South Korea and the United States have reached a significant breakthrough in long-stalled trade discussions, agreeing on the specifics of a $350bn investment package in exchange for a reduction in US tariffs on Korean goods, The Korea Times reports. The agreement was finalised during a summit on the sidelines of the Asia-Pacific Economic Cooperation (APEC) meetings in Gyeongju, where South Korean President Lee Jae Myung met with US President Donald Trump.
Under the accord, South Korea will provide $200bn in cash investments and $150bn for cooperation in the shipbuilding sector, with an annual cap of $20bn. The agreement comes after months of intense negotiations aimed at lowering the US tariff on Korean products from 25% to 15%.
Kim Yong-beom, the South Korean presidential chief of staff for policy, explained that the framework reached during the summit sets out precise mechanisms to mitigate the potential impact of the $200bn cash tranche on Korea’s foreign exchange markets. Rather than disbursing the full sum immediately, the funds will be released incrementally, with a $20bn ceiling per year.

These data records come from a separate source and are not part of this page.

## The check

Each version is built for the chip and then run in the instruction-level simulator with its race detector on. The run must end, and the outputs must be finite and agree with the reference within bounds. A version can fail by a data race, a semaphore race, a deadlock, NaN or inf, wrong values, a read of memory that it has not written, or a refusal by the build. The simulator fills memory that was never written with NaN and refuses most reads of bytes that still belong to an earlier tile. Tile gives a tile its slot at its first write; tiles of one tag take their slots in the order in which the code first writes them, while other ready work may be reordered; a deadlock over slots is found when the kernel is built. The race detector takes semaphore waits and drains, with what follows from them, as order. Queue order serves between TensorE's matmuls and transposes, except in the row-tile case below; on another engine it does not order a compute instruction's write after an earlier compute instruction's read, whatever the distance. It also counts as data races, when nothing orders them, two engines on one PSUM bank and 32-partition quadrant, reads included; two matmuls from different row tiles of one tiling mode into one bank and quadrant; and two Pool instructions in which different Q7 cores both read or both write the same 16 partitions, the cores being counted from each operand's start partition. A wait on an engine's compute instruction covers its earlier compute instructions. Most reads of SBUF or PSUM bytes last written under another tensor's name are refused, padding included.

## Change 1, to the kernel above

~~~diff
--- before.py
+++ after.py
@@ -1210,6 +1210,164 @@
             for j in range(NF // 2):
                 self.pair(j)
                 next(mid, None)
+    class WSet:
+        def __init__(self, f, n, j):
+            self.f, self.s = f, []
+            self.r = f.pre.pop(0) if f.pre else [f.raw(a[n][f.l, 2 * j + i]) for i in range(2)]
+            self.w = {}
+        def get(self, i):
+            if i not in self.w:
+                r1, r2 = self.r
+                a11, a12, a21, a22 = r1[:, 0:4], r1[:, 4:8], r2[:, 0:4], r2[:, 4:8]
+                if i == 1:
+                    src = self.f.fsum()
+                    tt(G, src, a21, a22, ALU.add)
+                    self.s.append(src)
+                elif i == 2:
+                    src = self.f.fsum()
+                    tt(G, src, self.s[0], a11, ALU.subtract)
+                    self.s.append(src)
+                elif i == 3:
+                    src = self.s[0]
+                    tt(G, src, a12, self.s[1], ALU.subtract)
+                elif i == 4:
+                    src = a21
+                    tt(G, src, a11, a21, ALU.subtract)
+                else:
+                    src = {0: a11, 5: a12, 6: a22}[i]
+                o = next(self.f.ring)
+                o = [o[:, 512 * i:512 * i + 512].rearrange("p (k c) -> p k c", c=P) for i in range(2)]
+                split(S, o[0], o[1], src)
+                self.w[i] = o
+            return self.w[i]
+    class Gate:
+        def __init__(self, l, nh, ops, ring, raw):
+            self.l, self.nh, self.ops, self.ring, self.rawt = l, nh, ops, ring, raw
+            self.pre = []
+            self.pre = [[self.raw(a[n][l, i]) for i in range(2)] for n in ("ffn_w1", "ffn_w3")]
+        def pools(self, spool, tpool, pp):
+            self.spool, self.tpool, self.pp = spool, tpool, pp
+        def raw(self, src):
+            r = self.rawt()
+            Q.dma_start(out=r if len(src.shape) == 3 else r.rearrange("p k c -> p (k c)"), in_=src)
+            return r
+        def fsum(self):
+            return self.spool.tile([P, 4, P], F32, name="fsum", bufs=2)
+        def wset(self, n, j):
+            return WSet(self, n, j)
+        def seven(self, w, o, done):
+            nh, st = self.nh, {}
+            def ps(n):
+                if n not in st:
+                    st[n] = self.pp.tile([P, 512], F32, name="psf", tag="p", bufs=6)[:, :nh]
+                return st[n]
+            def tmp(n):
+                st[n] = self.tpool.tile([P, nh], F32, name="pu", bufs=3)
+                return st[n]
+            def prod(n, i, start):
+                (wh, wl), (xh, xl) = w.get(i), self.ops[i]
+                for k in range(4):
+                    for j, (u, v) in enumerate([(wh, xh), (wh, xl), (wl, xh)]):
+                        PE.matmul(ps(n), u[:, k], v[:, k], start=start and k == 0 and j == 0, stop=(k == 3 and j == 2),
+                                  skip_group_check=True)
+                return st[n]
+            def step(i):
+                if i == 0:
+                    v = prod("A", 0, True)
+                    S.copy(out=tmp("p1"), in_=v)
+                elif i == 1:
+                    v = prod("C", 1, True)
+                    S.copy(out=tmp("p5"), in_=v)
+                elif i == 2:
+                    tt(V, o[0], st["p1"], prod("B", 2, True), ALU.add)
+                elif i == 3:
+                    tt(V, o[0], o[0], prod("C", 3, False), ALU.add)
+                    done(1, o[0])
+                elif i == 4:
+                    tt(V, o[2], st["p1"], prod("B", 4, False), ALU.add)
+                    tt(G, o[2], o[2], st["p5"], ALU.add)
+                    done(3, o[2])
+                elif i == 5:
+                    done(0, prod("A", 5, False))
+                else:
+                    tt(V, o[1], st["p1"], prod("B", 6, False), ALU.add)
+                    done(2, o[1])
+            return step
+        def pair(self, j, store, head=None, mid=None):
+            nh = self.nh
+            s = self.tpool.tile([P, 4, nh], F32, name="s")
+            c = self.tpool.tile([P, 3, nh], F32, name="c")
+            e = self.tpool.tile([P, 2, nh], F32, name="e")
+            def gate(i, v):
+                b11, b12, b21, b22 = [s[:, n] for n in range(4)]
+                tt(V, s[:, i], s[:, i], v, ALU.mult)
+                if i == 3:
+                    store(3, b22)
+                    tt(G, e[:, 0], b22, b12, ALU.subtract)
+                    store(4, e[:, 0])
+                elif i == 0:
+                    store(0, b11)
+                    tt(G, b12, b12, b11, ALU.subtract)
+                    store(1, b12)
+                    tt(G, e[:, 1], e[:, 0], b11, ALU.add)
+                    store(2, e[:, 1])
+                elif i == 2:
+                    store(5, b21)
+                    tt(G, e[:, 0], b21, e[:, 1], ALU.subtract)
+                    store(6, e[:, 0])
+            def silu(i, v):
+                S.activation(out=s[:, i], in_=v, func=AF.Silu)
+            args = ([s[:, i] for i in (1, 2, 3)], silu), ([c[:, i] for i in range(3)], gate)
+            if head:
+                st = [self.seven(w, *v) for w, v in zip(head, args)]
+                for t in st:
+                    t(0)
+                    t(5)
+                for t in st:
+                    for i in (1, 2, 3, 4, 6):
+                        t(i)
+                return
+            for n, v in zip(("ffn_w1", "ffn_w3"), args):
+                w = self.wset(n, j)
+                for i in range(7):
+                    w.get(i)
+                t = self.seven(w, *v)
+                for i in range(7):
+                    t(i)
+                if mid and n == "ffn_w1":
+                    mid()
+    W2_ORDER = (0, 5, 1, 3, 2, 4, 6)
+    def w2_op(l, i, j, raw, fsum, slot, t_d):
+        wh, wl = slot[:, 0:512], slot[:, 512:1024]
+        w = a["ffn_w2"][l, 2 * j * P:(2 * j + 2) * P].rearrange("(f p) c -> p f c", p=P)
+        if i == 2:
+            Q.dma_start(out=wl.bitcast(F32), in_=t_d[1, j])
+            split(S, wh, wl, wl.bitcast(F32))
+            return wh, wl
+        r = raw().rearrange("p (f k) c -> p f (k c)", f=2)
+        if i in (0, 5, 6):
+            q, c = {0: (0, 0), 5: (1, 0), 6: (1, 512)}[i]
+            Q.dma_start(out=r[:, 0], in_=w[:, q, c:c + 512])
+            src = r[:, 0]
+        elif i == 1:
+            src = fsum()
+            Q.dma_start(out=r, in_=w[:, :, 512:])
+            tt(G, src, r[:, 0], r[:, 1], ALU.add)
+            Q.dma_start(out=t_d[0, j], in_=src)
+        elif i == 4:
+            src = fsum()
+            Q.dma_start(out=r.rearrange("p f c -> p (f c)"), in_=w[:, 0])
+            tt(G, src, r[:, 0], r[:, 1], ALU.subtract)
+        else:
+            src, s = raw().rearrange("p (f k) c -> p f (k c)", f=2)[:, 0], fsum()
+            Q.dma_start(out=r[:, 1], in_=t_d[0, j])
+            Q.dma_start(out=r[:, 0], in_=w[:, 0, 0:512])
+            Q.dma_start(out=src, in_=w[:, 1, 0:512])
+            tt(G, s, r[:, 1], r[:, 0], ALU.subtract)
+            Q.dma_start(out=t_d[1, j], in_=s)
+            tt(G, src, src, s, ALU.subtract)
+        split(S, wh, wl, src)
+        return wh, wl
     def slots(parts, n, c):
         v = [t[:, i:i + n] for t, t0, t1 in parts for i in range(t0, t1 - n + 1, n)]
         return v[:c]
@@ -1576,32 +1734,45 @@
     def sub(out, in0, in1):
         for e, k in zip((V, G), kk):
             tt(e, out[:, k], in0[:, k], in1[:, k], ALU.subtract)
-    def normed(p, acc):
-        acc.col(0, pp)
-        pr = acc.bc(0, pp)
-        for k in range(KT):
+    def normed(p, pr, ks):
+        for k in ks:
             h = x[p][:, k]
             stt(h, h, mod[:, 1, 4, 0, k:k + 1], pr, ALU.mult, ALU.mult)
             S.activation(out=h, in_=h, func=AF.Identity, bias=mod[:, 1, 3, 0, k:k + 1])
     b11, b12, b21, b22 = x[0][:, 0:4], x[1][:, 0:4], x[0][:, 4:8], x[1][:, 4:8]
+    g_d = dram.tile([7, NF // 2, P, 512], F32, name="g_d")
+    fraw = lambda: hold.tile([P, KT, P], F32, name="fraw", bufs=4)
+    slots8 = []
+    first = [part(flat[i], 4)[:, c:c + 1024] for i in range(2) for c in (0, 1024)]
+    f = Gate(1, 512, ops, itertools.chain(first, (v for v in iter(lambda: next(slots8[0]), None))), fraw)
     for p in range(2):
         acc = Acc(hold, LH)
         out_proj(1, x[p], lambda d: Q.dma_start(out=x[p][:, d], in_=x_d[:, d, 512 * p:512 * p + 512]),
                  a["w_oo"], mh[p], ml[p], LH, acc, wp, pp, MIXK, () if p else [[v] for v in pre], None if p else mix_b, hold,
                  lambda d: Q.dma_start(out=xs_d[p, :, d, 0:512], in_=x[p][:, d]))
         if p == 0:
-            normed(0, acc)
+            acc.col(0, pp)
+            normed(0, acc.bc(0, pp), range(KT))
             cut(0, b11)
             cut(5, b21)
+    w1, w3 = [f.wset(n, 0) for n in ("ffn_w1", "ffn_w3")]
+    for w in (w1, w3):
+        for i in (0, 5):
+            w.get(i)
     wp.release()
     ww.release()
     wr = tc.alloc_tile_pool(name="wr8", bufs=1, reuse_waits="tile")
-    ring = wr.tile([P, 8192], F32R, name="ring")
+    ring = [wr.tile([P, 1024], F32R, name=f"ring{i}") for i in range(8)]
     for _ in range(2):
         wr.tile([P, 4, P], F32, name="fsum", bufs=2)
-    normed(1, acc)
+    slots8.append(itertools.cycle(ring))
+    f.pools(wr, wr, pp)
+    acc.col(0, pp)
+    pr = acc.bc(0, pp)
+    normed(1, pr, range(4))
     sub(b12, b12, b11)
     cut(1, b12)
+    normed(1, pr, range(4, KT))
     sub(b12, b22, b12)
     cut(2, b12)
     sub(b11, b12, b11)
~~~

“This phased approach allows the investments to advance in step with project development, ensuring that currency fluctuations remain manageable,” Kim stated. The investment allocation will follow a capital call system, with funds released according to project milestones rather than as a lump sum, helping maintain financial stability and predictability.

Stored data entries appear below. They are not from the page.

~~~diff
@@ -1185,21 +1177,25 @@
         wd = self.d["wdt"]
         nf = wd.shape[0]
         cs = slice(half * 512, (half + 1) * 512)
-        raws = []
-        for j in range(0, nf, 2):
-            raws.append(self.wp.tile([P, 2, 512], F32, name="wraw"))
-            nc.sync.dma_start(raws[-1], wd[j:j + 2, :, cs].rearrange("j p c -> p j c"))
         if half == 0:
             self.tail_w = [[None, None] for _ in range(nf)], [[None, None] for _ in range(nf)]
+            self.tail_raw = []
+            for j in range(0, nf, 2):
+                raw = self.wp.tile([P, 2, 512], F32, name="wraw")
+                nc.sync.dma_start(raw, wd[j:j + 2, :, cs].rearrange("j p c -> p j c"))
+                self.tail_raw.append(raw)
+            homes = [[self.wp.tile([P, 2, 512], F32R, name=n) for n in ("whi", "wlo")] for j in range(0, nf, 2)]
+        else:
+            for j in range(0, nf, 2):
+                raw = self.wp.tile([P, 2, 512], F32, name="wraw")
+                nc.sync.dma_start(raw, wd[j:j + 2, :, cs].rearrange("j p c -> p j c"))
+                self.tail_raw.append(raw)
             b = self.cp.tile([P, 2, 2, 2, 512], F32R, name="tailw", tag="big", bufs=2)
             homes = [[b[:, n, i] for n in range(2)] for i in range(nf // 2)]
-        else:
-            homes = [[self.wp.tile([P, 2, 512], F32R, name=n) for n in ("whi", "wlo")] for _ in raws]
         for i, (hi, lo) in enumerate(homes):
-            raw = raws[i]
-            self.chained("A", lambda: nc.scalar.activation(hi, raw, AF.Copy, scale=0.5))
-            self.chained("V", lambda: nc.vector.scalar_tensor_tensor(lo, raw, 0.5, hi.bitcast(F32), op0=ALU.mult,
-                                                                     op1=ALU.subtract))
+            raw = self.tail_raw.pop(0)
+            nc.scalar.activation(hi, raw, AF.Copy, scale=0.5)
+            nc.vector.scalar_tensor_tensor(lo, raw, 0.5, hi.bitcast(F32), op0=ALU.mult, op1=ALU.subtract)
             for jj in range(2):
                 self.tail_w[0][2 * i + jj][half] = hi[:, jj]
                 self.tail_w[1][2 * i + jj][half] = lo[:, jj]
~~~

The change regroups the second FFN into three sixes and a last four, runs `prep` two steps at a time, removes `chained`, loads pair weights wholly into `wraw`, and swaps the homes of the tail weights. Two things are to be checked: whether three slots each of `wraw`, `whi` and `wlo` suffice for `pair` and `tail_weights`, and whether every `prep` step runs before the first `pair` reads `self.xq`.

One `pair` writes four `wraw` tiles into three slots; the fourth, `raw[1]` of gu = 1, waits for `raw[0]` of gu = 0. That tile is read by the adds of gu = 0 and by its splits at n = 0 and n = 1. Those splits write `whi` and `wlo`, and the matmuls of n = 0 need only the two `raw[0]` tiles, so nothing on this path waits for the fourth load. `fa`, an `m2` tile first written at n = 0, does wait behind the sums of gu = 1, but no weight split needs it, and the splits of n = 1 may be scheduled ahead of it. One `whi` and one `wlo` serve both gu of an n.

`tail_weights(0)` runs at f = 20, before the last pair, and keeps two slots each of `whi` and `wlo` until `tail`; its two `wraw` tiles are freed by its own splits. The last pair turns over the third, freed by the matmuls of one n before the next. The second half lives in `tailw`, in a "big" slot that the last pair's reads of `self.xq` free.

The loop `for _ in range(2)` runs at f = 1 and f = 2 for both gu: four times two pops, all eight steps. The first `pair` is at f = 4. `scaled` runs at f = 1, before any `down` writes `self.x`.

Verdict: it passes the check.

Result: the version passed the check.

According to The Korea Times, the remaining $150bn will be channelled into a shipbuilding cooperation fund, informally named “Make American Shipbuilding Great Again.” This initiative, led by South Korean companies, will include both direct investment and government-backed guarantees. Kim emphasised that the arrangement secures a central role for Korean firms while strengthening strategic industrial collaboration between the two nations.

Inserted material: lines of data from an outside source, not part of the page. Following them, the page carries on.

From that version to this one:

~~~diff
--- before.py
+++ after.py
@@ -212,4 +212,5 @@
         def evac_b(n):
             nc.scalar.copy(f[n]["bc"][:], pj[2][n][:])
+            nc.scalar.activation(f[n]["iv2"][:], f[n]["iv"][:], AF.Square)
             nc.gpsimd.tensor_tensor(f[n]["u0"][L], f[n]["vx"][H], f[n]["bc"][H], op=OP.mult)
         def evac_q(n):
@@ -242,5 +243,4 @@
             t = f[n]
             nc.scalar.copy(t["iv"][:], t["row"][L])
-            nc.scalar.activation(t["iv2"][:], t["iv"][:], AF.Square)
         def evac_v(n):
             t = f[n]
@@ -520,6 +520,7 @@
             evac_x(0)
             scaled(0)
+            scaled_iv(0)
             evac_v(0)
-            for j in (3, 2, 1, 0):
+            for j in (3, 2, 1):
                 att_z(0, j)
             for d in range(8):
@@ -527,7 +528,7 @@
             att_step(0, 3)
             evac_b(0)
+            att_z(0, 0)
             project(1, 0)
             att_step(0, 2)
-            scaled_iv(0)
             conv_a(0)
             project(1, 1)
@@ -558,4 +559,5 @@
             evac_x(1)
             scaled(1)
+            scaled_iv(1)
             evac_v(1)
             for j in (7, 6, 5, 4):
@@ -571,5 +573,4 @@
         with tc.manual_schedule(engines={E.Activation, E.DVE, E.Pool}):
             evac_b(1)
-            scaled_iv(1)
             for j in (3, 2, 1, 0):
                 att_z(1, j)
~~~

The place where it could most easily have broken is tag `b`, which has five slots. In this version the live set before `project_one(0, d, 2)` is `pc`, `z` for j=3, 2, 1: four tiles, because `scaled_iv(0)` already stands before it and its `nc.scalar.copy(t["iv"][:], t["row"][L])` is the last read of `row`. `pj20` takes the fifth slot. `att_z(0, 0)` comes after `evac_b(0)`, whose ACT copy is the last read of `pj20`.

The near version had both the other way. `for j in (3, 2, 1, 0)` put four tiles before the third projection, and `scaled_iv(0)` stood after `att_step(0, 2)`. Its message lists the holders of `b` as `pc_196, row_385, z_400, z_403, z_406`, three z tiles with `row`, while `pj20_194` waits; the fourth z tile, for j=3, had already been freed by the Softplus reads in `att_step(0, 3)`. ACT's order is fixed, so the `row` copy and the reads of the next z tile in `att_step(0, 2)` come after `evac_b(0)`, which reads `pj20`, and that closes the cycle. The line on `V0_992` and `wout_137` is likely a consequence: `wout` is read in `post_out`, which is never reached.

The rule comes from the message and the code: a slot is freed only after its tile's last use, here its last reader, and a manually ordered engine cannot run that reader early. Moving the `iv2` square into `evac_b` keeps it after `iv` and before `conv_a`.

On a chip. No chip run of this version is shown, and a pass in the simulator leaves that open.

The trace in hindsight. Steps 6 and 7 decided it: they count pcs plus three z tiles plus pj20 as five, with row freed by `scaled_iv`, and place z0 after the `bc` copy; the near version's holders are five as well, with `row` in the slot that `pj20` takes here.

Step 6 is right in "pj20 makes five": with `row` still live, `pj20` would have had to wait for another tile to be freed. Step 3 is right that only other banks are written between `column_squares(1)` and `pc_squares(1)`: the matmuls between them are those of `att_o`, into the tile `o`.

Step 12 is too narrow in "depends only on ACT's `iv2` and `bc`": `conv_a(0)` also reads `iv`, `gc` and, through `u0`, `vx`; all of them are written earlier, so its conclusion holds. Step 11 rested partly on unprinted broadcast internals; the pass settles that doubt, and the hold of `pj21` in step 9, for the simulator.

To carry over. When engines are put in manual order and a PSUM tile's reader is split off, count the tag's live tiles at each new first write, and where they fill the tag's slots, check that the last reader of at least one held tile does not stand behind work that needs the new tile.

To ensure the recoverability of investments, the deal incorporates multiple safeguards. Projects must be commercially viable, a condition defined in the memorandum of understanding. Investments will proceed only if a joint committee of South Korean and US officials confirms, on a good-faith basis, that cash flow is sufficient to recoup the capital. Each project will also be overseen by a Korean project manager to maintain accountability and transparency. Additionally, provisions allow Seoul to consult Washington on any unilateral investment actions proposed outside the committee’s remit.
The tariff element of the deal also includes notable concessions. While the July agreement had lowered the blanket US tariff on Korean goods from 25% to 15%, Korean automobiles were previously excluded. The finalised agreement extends the 15% levy to vehicles as well. For other product categories, the US will grant most-favoured-nation treatment to Korean pharmaceuticals and wood products. Certain items, including aircraft components, generic medicines, and natural resources not produced domestically in the United States, will be fully exempt from tariffs. For semiconductors, tariffs have been calibrated to ensure South Korea remains competitive against its main rival, Taiwan.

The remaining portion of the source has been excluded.